──────── Dataset records ────────

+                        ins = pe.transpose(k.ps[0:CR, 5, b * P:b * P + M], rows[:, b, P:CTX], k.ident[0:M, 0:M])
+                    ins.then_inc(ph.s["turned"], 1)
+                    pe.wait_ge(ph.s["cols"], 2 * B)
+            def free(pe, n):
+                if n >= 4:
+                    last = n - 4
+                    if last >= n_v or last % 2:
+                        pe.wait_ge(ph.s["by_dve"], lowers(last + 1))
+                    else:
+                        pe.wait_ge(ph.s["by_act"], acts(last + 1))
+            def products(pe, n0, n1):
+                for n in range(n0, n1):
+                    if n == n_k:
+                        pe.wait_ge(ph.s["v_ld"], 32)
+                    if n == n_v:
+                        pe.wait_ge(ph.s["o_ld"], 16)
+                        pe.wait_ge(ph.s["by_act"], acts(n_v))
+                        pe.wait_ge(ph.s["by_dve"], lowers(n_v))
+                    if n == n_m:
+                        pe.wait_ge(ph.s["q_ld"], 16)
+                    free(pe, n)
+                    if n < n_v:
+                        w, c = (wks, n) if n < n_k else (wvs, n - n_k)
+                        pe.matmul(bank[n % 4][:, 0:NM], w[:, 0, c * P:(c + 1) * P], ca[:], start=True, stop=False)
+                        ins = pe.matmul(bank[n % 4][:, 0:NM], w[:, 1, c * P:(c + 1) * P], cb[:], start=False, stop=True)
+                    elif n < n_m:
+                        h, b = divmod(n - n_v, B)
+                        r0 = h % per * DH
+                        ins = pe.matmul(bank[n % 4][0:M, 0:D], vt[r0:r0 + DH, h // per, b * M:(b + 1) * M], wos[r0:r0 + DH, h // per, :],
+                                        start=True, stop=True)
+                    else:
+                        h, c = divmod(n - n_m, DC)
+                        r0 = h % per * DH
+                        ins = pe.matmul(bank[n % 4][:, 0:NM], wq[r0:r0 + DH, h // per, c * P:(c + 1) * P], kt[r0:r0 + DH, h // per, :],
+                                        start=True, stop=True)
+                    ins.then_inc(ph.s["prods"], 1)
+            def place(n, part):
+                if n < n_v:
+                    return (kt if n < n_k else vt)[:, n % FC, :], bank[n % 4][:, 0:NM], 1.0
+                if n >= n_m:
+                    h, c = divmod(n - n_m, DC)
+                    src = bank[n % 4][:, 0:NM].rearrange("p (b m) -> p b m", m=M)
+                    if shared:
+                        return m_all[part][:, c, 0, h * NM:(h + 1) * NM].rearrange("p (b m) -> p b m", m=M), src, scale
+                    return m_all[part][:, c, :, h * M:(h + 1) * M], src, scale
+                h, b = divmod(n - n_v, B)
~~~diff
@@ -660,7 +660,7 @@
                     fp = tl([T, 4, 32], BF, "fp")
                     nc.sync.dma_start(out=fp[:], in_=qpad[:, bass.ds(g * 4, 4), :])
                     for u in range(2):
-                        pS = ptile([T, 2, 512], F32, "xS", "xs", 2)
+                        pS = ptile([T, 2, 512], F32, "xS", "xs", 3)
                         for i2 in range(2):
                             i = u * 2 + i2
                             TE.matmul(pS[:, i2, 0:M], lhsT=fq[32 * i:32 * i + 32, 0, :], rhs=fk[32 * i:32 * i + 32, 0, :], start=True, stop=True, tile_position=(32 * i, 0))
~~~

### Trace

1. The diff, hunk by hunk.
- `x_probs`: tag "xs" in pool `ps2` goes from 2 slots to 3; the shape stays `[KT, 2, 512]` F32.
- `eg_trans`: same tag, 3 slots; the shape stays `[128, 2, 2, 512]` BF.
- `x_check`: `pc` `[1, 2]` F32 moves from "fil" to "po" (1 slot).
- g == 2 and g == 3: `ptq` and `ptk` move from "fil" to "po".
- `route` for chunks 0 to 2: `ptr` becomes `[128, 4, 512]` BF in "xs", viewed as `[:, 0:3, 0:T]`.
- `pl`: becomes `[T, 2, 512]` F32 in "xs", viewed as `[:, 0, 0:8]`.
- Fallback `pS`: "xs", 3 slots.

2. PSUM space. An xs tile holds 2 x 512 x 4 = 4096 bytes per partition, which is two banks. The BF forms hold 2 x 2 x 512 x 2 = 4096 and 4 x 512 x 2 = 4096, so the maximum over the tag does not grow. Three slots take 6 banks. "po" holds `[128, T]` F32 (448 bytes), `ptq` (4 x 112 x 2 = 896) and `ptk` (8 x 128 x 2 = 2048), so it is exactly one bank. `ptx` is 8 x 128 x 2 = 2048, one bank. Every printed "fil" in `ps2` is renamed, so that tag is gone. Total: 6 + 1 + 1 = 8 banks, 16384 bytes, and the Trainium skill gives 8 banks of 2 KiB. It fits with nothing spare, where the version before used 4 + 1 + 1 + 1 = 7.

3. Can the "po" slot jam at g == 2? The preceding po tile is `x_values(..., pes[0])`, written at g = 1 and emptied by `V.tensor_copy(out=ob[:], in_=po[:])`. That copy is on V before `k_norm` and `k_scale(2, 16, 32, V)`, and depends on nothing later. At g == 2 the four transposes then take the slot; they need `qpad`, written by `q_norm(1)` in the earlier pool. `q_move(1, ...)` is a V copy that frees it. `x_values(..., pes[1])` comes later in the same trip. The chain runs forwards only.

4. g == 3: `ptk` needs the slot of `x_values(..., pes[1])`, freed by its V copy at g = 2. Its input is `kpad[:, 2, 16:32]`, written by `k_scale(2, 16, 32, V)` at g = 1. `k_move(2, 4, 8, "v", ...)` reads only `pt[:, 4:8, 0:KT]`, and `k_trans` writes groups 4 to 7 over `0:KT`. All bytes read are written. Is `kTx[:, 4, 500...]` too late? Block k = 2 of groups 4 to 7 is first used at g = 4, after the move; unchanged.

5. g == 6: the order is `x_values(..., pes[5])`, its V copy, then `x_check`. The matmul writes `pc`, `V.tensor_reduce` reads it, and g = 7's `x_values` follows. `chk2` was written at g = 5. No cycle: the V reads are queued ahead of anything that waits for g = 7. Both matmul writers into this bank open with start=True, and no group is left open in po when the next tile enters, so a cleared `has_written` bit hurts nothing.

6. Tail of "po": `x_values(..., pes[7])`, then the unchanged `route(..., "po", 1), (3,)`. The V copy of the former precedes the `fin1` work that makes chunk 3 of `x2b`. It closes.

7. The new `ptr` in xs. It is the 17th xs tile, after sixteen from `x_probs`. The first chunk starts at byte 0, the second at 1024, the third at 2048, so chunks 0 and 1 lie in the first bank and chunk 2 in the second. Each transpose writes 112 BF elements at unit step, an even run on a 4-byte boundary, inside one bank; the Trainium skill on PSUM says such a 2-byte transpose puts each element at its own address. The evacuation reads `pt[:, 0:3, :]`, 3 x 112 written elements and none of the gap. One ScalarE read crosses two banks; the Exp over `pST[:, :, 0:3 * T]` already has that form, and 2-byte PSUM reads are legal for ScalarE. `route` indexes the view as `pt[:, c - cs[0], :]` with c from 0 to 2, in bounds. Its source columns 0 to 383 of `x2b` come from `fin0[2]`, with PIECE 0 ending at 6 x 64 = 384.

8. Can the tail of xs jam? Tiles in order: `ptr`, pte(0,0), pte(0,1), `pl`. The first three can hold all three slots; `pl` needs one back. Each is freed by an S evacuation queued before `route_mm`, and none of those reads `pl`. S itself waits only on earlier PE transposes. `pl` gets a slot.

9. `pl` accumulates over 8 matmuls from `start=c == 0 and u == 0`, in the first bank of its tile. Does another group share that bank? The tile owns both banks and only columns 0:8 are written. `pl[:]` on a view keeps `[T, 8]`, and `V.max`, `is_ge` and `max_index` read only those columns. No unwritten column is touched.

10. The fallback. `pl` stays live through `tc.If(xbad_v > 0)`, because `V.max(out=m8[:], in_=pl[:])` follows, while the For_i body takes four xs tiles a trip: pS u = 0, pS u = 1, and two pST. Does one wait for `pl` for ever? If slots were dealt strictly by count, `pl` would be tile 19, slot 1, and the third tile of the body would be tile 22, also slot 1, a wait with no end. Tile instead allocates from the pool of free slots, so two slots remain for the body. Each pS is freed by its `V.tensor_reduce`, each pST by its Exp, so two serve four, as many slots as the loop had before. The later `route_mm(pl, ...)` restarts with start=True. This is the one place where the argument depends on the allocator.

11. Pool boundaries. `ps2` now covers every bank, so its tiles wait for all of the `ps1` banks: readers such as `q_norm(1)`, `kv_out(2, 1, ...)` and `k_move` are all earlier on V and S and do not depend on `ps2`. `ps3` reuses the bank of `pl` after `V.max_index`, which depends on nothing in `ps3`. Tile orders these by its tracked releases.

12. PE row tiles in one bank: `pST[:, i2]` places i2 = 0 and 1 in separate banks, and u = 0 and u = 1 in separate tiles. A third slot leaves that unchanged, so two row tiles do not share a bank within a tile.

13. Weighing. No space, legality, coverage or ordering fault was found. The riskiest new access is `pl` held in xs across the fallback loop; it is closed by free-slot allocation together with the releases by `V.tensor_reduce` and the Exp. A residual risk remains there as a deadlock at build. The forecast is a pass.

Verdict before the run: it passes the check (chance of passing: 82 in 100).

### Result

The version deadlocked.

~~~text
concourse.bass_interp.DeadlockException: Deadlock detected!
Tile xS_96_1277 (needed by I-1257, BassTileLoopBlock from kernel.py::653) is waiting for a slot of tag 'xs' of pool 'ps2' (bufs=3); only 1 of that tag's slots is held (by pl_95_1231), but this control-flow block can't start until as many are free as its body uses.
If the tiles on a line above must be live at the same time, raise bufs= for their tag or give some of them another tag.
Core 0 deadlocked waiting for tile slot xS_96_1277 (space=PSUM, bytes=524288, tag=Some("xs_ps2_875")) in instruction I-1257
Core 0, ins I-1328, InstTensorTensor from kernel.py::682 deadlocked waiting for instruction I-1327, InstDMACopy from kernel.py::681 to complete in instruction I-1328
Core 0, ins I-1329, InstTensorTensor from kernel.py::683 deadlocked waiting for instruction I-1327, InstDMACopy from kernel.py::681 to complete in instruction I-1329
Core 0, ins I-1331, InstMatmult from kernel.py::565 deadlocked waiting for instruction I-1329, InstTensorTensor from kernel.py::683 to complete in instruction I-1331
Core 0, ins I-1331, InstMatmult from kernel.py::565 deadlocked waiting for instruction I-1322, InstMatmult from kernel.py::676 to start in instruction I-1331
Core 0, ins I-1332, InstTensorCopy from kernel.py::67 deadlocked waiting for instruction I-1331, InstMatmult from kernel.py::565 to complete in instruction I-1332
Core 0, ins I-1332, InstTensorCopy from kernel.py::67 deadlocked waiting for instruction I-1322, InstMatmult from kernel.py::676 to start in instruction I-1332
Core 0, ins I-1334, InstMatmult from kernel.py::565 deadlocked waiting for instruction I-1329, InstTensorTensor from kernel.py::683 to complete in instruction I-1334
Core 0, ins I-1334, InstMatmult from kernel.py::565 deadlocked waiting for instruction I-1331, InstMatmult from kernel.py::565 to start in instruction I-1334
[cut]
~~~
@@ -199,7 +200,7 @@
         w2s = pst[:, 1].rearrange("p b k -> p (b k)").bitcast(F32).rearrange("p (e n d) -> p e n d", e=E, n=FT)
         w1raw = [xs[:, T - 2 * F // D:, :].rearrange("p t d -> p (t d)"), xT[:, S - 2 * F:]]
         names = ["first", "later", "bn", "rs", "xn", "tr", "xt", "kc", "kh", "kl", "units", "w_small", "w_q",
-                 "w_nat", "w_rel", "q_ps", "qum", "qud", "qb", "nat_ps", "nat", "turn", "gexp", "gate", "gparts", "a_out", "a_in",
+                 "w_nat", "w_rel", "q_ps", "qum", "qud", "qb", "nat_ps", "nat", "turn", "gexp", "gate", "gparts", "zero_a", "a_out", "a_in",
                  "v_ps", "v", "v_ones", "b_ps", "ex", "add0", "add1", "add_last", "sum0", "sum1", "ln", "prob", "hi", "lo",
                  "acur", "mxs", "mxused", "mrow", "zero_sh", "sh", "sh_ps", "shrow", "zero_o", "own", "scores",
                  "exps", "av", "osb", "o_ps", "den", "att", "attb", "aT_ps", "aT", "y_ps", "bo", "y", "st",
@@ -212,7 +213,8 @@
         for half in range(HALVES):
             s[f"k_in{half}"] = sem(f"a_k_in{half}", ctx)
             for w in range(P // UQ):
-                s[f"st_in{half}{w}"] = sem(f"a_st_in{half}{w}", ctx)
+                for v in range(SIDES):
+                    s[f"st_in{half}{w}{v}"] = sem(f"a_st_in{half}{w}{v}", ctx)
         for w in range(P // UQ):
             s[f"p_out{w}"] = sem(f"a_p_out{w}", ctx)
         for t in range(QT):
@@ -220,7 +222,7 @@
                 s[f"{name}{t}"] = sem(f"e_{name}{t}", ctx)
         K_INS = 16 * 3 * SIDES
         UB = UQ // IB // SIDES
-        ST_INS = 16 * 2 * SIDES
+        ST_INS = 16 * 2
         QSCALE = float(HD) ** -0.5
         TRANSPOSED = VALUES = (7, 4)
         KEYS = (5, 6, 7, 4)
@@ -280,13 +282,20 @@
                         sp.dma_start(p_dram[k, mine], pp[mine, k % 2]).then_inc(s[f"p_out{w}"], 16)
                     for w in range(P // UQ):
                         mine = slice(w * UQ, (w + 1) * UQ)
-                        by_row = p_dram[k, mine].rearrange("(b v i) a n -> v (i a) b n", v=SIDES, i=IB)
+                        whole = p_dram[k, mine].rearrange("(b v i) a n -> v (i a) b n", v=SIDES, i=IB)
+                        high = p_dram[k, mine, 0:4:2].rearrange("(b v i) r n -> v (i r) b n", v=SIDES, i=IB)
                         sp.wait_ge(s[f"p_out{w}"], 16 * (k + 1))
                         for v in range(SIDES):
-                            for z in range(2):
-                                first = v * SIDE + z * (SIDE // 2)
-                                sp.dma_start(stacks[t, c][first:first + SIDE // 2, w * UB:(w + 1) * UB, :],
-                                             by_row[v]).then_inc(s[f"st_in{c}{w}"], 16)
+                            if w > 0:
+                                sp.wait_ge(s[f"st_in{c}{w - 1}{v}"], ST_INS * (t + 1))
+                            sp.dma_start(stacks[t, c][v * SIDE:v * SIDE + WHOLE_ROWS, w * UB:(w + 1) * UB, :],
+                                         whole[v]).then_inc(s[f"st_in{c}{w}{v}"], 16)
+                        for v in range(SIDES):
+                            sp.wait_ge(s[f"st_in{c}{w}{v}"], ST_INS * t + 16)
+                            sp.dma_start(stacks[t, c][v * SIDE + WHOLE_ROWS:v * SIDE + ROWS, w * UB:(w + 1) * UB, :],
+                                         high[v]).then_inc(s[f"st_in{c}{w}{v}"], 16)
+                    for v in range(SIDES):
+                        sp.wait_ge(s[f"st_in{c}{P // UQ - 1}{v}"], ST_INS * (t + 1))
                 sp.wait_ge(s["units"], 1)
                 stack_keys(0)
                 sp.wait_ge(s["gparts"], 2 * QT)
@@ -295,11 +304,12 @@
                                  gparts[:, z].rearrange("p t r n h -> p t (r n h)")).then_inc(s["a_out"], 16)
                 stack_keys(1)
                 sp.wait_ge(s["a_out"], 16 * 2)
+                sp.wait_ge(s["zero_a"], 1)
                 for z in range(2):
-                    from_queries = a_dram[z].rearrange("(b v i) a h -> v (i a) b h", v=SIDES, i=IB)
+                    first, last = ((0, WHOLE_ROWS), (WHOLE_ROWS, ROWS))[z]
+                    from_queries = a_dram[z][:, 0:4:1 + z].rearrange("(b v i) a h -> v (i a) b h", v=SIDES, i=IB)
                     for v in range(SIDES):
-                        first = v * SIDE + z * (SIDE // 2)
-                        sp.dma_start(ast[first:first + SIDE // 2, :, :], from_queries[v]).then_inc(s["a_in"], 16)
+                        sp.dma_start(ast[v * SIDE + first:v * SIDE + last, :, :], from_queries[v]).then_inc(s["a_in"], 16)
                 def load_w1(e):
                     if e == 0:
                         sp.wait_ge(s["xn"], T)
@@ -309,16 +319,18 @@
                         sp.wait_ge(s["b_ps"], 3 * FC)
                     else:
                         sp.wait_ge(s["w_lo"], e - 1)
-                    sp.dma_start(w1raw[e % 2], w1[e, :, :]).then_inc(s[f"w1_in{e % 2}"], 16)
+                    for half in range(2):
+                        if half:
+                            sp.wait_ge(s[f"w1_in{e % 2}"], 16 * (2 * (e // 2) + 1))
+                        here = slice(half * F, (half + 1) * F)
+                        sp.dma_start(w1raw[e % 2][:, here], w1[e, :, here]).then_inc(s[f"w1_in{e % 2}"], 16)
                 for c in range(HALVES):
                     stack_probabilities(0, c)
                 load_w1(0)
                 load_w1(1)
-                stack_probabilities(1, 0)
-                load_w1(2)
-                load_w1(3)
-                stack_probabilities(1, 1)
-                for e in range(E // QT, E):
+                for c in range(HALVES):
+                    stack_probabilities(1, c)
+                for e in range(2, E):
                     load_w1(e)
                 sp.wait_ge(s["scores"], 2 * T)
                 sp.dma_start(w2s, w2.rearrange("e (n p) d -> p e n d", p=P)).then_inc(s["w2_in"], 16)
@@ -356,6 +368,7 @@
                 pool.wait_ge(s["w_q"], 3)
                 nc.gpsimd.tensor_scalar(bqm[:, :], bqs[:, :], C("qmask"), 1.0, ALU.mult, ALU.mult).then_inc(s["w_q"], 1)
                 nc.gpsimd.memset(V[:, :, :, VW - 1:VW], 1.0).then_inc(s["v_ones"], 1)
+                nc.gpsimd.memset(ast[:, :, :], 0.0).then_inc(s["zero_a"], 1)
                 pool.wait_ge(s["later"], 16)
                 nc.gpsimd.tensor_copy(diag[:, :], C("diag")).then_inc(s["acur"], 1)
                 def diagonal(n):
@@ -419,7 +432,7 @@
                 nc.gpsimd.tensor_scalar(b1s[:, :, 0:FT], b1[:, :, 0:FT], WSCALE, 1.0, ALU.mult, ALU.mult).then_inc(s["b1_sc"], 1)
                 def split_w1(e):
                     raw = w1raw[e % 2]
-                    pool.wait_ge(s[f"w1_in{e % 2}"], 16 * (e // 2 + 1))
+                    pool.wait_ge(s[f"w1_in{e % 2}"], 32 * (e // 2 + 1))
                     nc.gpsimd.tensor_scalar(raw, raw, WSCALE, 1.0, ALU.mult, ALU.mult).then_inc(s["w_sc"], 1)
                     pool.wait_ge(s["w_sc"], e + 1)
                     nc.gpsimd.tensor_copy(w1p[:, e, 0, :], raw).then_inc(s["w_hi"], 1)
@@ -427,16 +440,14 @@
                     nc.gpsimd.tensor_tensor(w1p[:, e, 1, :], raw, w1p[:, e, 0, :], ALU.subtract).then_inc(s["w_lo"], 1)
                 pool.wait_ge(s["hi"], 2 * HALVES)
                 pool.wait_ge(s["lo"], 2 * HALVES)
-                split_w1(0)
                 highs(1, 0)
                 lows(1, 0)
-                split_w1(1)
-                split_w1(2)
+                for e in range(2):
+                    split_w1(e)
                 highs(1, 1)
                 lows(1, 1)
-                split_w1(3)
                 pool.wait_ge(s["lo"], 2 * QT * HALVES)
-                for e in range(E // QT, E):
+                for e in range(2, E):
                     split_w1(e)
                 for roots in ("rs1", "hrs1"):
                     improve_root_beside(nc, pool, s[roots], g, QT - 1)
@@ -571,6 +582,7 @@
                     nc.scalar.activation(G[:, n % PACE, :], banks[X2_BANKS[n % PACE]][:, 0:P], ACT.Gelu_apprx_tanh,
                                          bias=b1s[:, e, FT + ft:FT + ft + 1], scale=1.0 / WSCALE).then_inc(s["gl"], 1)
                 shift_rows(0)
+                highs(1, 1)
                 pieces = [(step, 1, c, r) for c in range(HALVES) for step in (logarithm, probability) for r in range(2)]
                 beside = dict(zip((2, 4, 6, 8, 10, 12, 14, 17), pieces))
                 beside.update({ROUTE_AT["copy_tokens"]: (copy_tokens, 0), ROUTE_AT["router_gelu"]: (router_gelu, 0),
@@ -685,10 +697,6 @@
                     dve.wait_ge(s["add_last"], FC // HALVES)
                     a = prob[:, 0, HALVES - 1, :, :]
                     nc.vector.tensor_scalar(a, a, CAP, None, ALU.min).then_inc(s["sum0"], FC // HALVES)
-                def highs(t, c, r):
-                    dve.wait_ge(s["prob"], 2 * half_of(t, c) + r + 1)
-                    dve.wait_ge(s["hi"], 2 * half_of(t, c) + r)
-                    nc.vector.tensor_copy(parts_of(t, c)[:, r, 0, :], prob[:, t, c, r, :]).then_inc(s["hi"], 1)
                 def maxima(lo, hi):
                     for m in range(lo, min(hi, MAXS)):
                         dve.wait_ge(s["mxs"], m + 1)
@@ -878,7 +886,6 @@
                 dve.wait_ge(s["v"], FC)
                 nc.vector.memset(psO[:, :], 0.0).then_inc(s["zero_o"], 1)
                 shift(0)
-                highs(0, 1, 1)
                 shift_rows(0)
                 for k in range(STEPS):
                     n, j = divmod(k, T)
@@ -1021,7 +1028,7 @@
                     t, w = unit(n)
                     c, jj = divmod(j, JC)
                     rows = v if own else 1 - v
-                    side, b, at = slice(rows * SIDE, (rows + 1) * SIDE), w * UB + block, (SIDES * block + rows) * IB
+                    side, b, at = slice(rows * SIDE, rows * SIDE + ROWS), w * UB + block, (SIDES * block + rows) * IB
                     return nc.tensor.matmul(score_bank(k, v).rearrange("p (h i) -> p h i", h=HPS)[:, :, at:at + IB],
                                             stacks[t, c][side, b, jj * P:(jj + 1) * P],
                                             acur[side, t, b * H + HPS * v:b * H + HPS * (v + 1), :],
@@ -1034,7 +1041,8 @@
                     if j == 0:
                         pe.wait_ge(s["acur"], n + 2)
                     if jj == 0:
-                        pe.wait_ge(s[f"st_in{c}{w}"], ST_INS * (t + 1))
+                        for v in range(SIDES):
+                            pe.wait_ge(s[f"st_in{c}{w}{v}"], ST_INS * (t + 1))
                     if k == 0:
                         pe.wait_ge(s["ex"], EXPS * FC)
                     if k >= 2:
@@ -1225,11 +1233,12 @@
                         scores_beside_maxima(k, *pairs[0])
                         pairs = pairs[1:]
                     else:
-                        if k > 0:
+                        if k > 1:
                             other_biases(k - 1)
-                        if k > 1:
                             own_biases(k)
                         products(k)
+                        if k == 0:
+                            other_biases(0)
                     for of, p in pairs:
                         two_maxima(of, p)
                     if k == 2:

────────

Task to complete:
From the material above, set down exactly the lines between the line holding "13. Weighing. No" and the line holding "Core 0 deadlocked", inclusive. Include nothing else.

Completed exercise:
13. Weighing. No space, legality, coverage or ordering fault was found. The riskiest new access is `pl` held in xs across the fallback loop; it is closed by free-slot allocation together with the releases by `V.tensor_reduce` and the Exp. A residual risk remains there as a deadlock at build. The forecast is a pass.

Verdict before the run: it passes the check (chance of passing: 82 in 100).

### Result

The version deadlocked.

~~~text
concourse.bass_interp.DeadlockException: Deadlock detected!
Tile xS_96_1277 (needed by I-1257, BassTileLoopBlock from kernel.py::653) is waiting for a slot of tag 'xs' of pool 'ps2' (bufs=3); only 1 of that tag's slots is held (by pl_95_1231), but this control-flow block can't start until as many are free as its body uses.
If the tiles on a line above must be live at the same time, raise bufs= for their tag or give some of them another tag.
Core 0 deadlocked waiting for tile slot xS_96_1277 (space=PSUM, bytes=524288, tag=Some("xs_ps2_875")) in instruction I-1257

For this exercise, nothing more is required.